EUR/USD broke through its 1.08 support level to trade at its lowest level since April 2015. There are no significant Fibonacci or moving average support below current levels so the main levels to focus on are some spike lows near 1.0660 and then 1.05. Unless ECB officials start backing away from their call for more stimulus, EUR/USD could test 1.05 in the coming weeks as traders position for easing from the ECB and tightening from the Fed. So if you are looking to ride the NFP rush further, selling EUR/USD on any bounce could be a smart trade. The most important event risks on the Eurozone calendar next week will be ECB President Draghi’s speech on Wednesday followed by German GDP on Friday.
Next week kicks off with China’s trade balance report. Many countries including the U.K. and Eurozone have cited slower global growth as reasons for why they are concerned about their economy and when they say global, they usually mean China. There is no question that the PBoC has taken great steps to support growth and they haven’t allowed economic data to turn out terribly. Chances are next week’s reports won’t be extremely weak but given how the numbers tend to be massaged, upside surprises should provide limited support to currencies as investors eye the numbers with skepticism. Nonetheless China’s trade report will affect the tone of trading at the start of the week.

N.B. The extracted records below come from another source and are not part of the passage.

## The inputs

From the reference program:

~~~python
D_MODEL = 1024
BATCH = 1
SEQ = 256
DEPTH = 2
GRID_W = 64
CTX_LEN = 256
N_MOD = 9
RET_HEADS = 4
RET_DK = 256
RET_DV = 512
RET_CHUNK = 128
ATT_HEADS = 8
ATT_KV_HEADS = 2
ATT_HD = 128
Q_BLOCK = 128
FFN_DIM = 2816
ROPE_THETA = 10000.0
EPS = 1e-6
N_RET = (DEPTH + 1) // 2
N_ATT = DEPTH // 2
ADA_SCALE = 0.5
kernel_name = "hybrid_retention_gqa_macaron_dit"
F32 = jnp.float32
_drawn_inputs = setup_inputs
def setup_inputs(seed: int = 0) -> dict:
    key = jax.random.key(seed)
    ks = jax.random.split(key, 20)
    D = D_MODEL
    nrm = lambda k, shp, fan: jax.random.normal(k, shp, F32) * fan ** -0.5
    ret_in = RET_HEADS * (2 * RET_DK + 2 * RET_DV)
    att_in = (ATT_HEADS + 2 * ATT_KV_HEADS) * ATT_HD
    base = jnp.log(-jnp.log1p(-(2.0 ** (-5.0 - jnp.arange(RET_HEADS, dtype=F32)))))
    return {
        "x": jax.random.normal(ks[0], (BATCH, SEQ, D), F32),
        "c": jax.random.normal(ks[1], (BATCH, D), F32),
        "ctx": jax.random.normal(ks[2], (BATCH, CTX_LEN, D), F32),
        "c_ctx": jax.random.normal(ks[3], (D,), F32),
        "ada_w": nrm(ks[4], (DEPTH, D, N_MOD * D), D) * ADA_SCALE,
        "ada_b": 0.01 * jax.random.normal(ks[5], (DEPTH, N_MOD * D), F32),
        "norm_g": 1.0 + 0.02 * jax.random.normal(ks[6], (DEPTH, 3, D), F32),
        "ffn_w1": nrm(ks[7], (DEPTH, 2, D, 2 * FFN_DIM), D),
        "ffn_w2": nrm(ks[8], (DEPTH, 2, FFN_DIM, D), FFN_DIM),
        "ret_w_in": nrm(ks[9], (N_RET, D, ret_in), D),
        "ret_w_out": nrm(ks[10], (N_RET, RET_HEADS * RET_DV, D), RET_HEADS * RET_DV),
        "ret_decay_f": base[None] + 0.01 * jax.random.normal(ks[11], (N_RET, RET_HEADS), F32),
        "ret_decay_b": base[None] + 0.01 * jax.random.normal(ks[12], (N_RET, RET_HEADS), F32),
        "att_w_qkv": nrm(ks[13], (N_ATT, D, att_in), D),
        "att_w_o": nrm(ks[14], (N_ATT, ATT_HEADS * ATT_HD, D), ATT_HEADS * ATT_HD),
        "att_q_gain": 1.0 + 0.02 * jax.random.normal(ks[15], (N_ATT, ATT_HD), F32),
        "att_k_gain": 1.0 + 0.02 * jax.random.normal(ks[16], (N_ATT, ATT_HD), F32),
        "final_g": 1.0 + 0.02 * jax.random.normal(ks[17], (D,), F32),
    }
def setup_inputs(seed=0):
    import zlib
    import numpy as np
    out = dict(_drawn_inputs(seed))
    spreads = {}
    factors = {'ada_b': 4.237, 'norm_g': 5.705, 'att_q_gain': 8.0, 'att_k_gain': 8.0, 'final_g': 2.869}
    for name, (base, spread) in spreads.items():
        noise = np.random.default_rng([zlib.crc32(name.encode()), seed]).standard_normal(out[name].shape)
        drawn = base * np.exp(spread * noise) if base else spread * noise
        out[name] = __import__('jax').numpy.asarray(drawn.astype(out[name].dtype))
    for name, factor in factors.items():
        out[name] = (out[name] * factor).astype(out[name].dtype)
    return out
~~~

Economists are looking for a larger trade surplus but the main focus for the market will be on the export numbers.
Canada also released strong labor-market numbers Friday but the excitement of the U.S. report overshadowed Canada’s release sparking a rally in USD/CAD. Job growth in Canada was more than 4 times greater than expected. A total of 44K jobs were created, up from 12.1K jobs the previous month. Like the U.S., Canada’s unemployment rate dropped to 7% from 7.1% and the participation rate increased to 66%. However most of the jobs gained were part time, which has been a recent trend in Canada and not one that is incredibly positive for the currency. We still believe that there are more reasons for CAD to fall than rise, especially on the back of Friday’s 6.7% drop in building permits and decline in oil prices. Therefore it shouldn’t be long before USD/CAD tests its September highs above 1.34.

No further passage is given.